Os distratos alcançaram R$ 61 milhões entre abril e junho, queda de 42% na base anual, enquanto o consumo de caixa ficou em R$ 103 milhões.
O que diz o BBI
Para o Bradesco BBI, os números vieram “levemente negativos”, já que, apesar da melhora das vendas líquidas em relação ao mesmo período de 2025, os dados não devem alterar a postura mais cautelosa dos investidores em relação à companhia, diante do menor volume de lançamentos e de mais um trimestre de consumo operacional de caixa.
“Destacamos que o covenant de endividamento da Plano & Plano é calculado pela relação entre dívida líquida somada às obrigações com terrenos e patrimônio líquido, com limite máximo de 0,8 vez. No 1T26, esse indicador encerrou em 0,78 vez e pode apresentar deterioração após o consumo de caixa do 2T26, embora não esperemos quebra do covenant neste trimestre”, comentou o banco.
“Ainda assim, o tema merece atenção, pois pode limitar parcialmente o ritmo de lançamentos ao longo de 2026, uma vez que as obrigações com terrenos são reconhecidas à medida que novos projetos são lançados”, acrescentou.
De acordo com o BBI, as ações da construtora acumulam queda de 40% no ano, pressionadas por revisões negativas nas estimativas de lucro por ação.
“Seguimos vendo visibilidade limitada para uma melhora mais consistente da trajetória de resultados no curto prazo.
BTG Pactual mantém compra
O BTG Pactual, por sua vez, afirmou que a Plano & Plano divulgou “resultados modestos” em sua prévia, com lançamentos e vendas em linha com as expectativas, mas com consumo de caixa R$ 50 milhões acima do projetado.
Segundo o banco, a piora ocorreu devido a atrasos nos recebimentos do programa habitacional “Pode Entrar“ (da Prefeitura de São Paulo), de aproximadamente R$ 50 milhões, e na cessão de recebíveis de clientes com renda informal, de cerca de R$ 35 milhões.
Apesar disso, a casa destacou que, entre abril e junho, a companhia lançou R$ 826 milhões em VGV, queda de 41% na comparação anual, mas em linha com a projeção. Todos os lançamentos foram enquadrados na Faixa 2 do Minha Casa, Minha Vida (MCMV).
O BTG também ponderou que a velocidade de vendas (VSO) ficou em 19% no 2T26, estável em relação ao mesmo período de 2025, embora tenha sido impactada pela concentração dos lançamentos no último mês do trimestre.
“Apesar da dinâmica de resultados mais fraca no curto prazo, mantemos nossa recomendação de compra para a ação, pois continuamos vendo uma perspectiva bastante positiva para o Minha Casa, Minha Vida e acreditamos que a Plano & Plano deverá recuperar sua rentabilidade em breve”, afirmou o banco.

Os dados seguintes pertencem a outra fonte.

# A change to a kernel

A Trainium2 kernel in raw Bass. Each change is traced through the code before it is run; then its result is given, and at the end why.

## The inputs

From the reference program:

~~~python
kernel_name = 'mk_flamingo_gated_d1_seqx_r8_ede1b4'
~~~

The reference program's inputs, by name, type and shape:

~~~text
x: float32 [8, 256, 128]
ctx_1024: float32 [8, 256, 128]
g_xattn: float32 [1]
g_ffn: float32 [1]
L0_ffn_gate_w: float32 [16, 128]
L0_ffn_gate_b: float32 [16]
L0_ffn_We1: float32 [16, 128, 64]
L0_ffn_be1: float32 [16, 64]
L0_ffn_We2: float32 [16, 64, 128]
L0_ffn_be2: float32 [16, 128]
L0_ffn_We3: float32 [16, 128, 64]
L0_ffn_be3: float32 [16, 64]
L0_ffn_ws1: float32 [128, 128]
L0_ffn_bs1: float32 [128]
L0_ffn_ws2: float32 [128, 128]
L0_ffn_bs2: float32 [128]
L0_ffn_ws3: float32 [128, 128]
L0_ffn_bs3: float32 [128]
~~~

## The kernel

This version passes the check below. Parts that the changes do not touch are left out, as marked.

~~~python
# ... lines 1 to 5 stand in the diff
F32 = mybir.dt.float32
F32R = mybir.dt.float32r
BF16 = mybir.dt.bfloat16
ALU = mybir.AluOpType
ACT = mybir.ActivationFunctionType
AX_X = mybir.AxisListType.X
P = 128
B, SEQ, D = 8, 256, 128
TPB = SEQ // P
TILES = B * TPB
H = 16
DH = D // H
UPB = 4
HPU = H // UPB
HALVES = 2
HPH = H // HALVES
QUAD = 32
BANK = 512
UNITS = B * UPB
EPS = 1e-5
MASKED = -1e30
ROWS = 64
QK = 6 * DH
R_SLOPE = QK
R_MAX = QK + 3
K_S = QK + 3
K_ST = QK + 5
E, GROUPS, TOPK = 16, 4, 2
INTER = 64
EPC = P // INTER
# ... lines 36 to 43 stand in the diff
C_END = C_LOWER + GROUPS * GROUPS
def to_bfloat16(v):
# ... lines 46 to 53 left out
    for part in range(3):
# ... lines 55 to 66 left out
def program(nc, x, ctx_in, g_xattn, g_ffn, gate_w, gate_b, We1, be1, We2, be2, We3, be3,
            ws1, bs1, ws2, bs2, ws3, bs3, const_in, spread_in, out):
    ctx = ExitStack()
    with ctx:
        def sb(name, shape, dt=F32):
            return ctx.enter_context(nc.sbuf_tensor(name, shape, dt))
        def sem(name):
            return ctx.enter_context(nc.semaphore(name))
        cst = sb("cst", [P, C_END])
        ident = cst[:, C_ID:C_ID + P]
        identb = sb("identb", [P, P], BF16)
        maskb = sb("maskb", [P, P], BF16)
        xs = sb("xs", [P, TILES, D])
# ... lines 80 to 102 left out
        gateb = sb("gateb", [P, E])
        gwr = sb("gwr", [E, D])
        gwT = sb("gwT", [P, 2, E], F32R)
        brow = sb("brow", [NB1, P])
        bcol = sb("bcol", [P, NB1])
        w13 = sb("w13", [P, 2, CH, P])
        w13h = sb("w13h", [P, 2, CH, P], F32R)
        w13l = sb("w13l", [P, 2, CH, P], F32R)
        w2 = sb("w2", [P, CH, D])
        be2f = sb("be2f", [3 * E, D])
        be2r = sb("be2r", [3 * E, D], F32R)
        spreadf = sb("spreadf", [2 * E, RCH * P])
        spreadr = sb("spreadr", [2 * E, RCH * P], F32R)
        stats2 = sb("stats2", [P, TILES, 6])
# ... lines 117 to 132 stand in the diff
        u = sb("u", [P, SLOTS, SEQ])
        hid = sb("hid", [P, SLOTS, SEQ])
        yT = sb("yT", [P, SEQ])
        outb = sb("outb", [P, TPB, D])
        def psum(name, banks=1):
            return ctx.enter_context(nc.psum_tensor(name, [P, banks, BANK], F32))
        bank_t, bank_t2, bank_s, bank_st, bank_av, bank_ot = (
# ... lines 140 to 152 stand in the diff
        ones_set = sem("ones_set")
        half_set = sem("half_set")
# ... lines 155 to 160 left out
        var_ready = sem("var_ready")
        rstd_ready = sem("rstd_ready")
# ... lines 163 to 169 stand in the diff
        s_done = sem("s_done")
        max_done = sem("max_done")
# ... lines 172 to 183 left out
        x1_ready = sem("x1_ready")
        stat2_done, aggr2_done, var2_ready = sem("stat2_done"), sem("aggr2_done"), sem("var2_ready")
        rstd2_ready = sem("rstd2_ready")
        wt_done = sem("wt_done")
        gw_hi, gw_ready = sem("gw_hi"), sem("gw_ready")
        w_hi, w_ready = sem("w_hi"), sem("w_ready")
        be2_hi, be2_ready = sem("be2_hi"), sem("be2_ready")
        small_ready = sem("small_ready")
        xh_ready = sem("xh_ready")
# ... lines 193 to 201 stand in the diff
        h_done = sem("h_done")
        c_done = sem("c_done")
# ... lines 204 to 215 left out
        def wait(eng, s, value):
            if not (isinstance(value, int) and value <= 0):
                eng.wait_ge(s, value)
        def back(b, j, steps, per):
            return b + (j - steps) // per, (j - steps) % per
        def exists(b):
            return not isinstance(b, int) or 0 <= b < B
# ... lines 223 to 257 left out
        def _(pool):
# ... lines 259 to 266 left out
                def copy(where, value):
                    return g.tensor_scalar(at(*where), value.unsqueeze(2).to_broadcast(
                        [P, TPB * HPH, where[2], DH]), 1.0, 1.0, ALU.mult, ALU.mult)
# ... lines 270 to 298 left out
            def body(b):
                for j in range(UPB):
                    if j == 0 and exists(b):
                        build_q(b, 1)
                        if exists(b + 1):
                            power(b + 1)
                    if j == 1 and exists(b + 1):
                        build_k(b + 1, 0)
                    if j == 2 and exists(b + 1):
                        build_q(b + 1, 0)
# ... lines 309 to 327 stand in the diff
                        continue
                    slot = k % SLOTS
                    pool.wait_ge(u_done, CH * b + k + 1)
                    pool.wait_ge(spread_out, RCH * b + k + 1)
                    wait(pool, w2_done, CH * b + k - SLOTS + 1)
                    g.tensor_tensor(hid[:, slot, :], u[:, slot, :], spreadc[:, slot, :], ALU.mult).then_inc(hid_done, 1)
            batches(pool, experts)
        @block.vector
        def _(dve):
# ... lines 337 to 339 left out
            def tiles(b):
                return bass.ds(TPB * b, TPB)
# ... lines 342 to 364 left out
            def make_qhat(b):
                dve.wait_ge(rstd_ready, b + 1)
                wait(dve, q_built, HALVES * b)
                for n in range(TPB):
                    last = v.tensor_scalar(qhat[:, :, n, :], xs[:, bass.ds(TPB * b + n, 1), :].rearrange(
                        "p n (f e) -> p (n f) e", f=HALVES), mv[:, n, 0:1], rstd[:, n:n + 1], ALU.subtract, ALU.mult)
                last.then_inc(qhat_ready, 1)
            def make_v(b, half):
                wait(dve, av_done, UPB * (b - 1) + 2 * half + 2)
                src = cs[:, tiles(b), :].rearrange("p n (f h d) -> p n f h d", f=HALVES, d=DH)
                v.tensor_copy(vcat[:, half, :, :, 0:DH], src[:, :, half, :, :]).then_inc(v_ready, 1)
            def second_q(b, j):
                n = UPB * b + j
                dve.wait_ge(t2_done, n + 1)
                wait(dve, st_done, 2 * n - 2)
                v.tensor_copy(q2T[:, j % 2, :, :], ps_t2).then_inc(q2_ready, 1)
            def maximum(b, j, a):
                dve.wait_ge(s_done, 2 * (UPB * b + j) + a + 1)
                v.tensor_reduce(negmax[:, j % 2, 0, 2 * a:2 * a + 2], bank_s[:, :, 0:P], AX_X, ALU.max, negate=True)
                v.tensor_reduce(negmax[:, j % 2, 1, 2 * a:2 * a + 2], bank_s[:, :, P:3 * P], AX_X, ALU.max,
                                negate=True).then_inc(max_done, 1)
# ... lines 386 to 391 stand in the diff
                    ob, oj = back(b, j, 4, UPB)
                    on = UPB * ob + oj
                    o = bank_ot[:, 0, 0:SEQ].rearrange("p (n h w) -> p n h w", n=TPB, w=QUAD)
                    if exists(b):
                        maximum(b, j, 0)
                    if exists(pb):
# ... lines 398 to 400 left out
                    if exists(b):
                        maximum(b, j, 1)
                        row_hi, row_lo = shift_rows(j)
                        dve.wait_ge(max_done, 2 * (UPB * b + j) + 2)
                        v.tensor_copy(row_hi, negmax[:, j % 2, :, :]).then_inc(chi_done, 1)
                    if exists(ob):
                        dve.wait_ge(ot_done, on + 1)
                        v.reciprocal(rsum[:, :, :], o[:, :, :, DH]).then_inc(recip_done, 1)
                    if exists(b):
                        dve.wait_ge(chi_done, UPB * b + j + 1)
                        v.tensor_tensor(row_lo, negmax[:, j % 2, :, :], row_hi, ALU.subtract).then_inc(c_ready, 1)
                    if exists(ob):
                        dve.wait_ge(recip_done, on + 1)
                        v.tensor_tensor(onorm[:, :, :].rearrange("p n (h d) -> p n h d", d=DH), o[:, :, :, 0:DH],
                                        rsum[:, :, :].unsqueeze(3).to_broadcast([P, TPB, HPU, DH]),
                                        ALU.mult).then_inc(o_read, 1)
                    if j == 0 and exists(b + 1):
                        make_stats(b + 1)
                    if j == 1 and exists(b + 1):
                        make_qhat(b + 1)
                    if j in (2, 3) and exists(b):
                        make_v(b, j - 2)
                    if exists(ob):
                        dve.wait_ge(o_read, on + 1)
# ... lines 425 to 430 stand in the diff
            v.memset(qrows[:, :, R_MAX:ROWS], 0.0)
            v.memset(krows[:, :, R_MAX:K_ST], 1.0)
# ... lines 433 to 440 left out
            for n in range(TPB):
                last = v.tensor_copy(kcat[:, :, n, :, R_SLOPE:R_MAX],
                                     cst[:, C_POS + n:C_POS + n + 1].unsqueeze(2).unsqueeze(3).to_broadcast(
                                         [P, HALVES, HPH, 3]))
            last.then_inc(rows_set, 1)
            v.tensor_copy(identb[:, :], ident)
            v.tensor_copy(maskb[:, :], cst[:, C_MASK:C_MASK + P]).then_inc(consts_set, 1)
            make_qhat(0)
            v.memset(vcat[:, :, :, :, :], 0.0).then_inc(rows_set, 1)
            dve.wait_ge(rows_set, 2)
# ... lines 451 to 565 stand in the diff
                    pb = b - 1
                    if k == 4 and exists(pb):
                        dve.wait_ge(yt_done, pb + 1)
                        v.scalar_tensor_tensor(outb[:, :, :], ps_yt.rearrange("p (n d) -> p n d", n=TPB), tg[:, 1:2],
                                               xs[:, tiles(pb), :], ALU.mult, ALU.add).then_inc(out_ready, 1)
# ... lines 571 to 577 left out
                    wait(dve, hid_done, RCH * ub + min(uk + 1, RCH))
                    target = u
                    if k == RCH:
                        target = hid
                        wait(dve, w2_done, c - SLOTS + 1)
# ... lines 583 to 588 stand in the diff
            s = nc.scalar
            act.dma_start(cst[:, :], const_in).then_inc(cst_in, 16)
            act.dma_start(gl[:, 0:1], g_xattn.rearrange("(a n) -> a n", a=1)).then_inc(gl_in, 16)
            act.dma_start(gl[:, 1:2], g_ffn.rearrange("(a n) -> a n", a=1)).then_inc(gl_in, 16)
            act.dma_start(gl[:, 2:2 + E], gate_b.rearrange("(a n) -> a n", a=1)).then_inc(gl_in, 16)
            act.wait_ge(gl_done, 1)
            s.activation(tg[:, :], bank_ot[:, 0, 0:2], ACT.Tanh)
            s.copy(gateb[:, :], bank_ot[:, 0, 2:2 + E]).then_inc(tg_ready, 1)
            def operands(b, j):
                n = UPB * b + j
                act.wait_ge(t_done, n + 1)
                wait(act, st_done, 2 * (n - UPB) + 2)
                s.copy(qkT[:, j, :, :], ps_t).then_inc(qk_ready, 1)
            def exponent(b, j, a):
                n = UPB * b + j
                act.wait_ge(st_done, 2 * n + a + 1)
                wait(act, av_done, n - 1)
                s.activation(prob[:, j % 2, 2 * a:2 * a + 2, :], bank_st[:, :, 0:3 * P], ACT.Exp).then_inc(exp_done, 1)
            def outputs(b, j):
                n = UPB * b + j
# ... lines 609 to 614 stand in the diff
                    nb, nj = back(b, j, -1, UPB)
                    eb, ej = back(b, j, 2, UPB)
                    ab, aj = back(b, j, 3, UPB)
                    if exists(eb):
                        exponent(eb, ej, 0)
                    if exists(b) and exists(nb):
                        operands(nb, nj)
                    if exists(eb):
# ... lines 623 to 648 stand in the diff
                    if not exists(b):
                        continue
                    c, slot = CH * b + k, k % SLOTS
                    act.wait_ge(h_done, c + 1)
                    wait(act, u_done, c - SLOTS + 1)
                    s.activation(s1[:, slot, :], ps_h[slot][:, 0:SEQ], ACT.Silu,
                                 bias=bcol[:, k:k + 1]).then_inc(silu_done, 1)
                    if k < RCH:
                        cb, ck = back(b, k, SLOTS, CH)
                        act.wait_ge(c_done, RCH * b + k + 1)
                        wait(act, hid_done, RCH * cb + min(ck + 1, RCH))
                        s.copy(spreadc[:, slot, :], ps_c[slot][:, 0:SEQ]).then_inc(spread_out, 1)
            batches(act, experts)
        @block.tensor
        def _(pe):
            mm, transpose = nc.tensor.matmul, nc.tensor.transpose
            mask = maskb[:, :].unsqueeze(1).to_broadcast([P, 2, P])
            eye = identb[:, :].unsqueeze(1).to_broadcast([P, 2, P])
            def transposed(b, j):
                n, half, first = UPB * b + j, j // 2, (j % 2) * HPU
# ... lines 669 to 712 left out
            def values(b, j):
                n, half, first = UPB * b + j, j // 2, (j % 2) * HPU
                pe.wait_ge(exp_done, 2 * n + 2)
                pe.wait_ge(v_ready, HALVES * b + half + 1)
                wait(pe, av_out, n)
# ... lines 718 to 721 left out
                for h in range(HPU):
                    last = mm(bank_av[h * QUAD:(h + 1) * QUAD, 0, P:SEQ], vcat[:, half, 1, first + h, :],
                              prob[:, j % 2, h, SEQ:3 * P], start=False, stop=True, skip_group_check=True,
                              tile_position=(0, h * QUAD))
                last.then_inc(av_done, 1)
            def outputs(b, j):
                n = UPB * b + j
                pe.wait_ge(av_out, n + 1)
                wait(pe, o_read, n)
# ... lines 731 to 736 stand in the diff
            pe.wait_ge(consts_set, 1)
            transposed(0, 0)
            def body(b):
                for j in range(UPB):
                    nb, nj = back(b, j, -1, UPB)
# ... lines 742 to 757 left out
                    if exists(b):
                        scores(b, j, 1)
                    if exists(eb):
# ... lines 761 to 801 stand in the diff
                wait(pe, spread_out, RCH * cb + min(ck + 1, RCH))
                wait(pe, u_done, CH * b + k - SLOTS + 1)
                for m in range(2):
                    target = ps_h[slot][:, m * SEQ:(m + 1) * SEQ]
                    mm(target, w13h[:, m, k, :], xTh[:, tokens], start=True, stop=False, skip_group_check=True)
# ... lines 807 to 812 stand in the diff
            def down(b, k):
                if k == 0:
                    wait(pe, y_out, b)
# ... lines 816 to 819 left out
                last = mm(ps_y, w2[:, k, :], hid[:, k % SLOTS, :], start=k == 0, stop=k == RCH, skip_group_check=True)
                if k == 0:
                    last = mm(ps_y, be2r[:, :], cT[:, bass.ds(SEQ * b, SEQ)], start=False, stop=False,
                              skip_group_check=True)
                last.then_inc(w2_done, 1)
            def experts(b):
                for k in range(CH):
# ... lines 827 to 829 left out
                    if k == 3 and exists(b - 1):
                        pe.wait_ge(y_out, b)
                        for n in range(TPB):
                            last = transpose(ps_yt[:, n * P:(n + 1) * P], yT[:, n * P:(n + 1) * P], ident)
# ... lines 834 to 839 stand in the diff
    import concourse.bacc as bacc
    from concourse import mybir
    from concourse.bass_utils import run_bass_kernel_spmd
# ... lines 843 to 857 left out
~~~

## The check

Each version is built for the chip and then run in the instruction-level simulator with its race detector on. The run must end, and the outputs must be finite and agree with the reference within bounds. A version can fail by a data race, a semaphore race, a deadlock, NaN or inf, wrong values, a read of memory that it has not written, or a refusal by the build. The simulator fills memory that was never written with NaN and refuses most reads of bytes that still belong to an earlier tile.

“Pretendemos revisar nossas estimativas para a construtora após um primeiro semestre de 2026 mais fraco, mas reiteramos nossa recomendação de compra”, prosseguiu.
O preço-alvo do BTG para os papéis é de R$ 23, o que representa potencial de valorização (upside) de aproximadamente 184% frente aos níveis atuais.
Safra vê resultados mistos
Já o Safra avaliou que a Plano & Plano apresentou “números mistos”. Segundo o banco, apesar de uma retração de 34% ano a ano nos lançamentos — atribuída à suspensão de alvarás de construção —, as vendas líquidas ficaram em linha com as estimativas, “impulsionando um sólido VSO trimestral de 19%”.
Por outro lado, a casa destacou, assim como o BTG, que a queima de caixa operacional, que atingiu R$ 103 milhões, ficou R$ 47 milhões acima do esperado.
“Apesar da retração nos lançamentos, que tiveram maior concentração em junho, as vendas líquidas da companhia ainda apresentaram alguma melhora. No entanto, a queima de caixa acima do projetado pode pesar sobre o sentimento do mercado”, afirmou o Safra.
“Embora continuemos a preferir outras empresas do segmento de baixa renda com menos entraves e maior visibilidade de lucros, mantemos nossa recomendação outperform (equivalente à compra) para as ações, dado o valuation atrativo de 3,3 vezes o P/L (preço/lucro) projetado para 2027, um desconto de 37% em relação aos pares”, acrescentou.
O preço-alvo do banco para os papéis é de R$ 12, o que representa potencial de valorização de aproximadamente 48,5%.